Analyse et Stratégie : Pour Trump, le rebond de la Bourse, c’est grâce à lui, et les stratégistes ne lui donnent pas tort

Hier, mardi 24 mars, séance euphorique en Bourse. Un « énorme » rally, comme qualifié par Jim Reid, stratégiste chez Deutsche Bank à Londres, qui doit beaucoup au président américain. « Il nous semble qu’une grande partie est due au fait que Trump a adopté [lundi, lors de sa conférence de presse quotidienne sur le coronavirus] une position plus agressive contre les fermetures prolongées », explique-t-il.

Ce soir-là, au jour 7 du plan « 15 jours pour ralentir la propagation », le locataire de la Maison-Blanche a confirmé ce qu’il avait déclaré plus tôt sur Twitter, à savoir qu’il réfléchissait à remettre la population au travail, laissant entendre que le retour aux affaires pourrait se faire dès la semaine prochaine, dans le respect des règles de « distanciation sociale ».

« Le Dow Jones a enregistré hier sa plus forte hausse depuis 1933 et le président s’en félicitait, commente Vincent Boy, analyste de marché chez le courtier IG France. Il précisait même qu’une partie de la hausse devait être attribuée à sa décision portant sur un retour de l’activité rapide au sein de la première économie mondiale. »

« On peut détruire un pays »

Le Dr Anthony Fauci, grand expert des maladies infectieuses qui conseille le gouvernement, a depuis rectifié le tir, expliquant que ce serait une grave erreur de la part des Etats-Unis d’en finir avec les mesures de confinement. Le spécialiste, qui rapporte dans la presse américaine ô combien il est difficile de gérer le président, n’était pas présent aux côtés de Donald Trump lundi soir lors de la conférence de presse ; il était à une réunion de la task force « coronavirus ». La veille, dans une interview à Science Magazine, il déclarait : « Il suit sa propre voie. Il a son propre style. Mais sur les questions de fond, il écoute ce que je dis. »

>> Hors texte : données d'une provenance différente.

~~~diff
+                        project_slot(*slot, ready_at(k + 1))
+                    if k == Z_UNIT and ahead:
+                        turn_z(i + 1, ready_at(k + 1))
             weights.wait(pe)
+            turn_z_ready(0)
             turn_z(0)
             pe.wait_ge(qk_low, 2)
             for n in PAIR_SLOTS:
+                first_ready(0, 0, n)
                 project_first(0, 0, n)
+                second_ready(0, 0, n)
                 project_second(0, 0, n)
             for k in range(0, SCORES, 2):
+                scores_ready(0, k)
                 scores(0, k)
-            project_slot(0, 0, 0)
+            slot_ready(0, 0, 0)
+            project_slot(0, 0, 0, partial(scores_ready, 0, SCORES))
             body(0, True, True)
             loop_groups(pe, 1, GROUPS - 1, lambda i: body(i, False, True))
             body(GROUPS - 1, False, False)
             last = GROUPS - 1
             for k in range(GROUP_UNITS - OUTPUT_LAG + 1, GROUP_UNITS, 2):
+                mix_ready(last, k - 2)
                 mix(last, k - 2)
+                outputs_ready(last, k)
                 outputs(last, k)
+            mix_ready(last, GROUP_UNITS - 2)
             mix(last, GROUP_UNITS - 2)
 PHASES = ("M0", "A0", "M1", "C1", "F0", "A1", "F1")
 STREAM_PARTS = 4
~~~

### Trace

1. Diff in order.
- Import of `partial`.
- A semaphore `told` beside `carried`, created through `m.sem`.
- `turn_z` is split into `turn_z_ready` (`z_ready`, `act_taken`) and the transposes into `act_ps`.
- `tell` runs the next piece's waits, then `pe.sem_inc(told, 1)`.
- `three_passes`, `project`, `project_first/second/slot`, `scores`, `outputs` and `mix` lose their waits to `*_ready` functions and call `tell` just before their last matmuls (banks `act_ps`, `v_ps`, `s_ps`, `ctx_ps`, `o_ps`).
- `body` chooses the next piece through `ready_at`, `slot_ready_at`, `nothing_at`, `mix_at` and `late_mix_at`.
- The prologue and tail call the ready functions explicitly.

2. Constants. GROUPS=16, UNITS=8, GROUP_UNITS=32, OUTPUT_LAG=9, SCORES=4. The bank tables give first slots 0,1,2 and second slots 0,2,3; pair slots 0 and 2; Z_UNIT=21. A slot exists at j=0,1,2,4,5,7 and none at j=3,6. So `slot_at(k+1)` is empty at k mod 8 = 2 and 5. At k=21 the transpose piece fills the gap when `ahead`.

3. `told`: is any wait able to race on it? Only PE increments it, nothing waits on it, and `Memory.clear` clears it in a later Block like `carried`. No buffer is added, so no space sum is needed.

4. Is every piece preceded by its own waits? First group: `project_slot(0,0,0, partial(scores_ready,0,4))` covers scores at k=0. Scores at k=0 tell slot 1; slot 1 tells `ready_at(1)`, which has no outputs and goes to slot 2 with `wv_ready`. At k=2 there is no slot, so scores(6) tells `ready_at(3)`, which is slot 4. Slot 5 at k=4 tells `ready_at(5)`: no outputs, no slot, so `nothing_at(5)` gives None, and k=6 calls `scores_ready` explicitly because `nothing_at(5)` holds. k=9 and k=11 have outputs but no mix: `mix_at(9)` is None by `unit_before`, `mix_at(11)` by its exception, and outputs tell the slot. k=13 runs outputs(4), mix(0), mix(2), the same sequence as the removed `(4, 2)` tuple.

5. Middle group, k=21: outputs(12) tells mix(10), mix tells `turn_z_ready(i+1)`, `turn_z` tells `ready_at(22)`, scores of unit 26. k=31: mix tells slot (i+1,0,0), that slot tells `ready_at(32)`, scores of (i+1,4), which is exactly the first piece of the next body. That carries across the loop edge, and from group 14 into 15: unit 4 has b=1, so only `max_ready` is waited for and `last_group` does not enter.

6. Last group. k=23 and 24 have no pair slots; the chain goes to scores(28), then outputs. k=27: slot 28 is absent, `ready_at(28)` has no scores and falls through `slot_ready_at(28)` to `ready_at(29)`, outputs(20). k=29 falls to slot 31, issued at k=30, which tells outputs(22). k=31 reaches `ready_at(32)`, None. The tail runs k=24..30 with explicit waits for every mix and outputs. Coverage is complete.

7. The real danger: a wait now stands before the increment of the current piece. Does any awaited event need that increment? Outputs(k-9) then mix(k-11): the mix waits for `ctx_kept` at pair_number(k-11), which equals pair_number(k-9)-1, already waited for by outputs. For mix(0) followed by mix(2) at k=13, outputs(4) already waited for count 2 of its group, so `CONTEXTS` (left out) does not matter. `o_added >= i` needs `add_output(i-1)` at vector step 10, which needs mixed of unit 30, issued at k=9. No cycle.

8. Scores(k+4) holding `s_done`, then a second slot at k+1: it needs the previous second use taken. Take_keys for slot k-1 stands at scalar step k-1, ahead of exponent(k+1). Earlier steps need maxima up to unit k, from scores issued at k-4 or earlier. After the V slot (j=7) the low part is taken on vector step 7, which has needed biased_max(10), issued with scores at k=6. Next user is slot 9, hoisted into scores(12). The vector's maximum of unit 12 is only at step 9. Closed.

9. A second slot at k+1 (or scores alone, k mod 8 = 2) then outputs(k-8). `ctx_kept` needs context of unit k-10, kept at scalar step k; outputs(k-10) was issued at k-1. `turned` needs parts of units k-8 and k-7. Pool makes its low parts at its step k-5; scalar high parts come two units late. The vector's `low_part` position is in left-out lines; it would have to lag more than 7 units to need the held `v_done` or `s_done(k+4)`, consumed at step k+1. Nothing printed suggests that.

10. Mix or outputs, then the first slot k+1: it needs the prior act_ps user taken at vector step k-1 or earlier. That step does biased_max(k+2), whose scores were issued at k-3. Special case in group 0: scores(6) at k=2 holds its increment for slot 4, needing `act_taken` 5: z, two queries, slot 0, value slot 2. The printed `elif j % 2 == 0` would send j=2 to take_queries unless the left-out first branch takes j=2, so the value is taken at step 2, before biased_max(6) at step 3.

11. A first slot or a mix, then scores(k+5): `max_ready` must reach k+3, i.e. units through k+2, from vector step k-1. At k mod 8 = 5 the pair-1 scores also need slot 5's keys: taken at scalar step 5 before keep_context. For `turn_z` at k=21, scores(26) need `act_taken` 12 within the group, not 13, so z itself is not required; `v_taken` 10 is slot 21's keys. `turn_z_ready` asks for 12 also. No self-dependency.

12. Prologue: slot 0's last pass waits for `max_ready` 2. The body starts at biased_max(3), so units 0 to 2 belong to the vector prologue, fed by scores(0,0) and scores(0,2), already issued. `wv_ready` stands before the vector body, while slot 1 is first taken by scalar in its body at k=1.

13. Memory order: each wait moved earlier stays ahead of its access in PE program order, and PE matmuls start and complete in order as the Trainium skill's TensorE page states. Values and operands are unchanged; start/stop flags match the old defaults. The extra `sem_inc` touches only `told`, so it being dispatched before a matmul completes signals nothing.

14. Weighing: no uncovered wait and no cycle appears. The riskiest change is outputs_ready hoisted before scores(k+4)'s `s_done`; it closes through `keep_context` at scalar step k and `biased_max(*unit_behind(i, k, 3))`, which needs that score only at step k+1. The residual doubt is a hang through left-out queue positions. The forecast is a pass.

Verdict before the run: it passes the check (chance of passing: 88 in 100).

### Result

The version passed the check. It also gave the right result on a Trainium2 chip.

Hier, lors d’une interview à la chaîne de télévision conservatrice Fox News, Donald Trump était toujours déterminé à « rouvrir [le pays] rapidement », mais apparemment moins rapidement que prévu. Il « adorerai[t] rouvrir d’ici Pâques », soit d’ici à trois semaines. Le président a justifié cet empressement par la crainte de voir « le remède être pire que le mal », mantra qu’il répète beaucoup ces derniers jours. « On peut détruire un pays en le fermant de cette façon », a-t-il opposé sur Fox News. Une « grave récession » pourrait faire plus de morts que l’épidémie, entraînant « des suicides par milliers. »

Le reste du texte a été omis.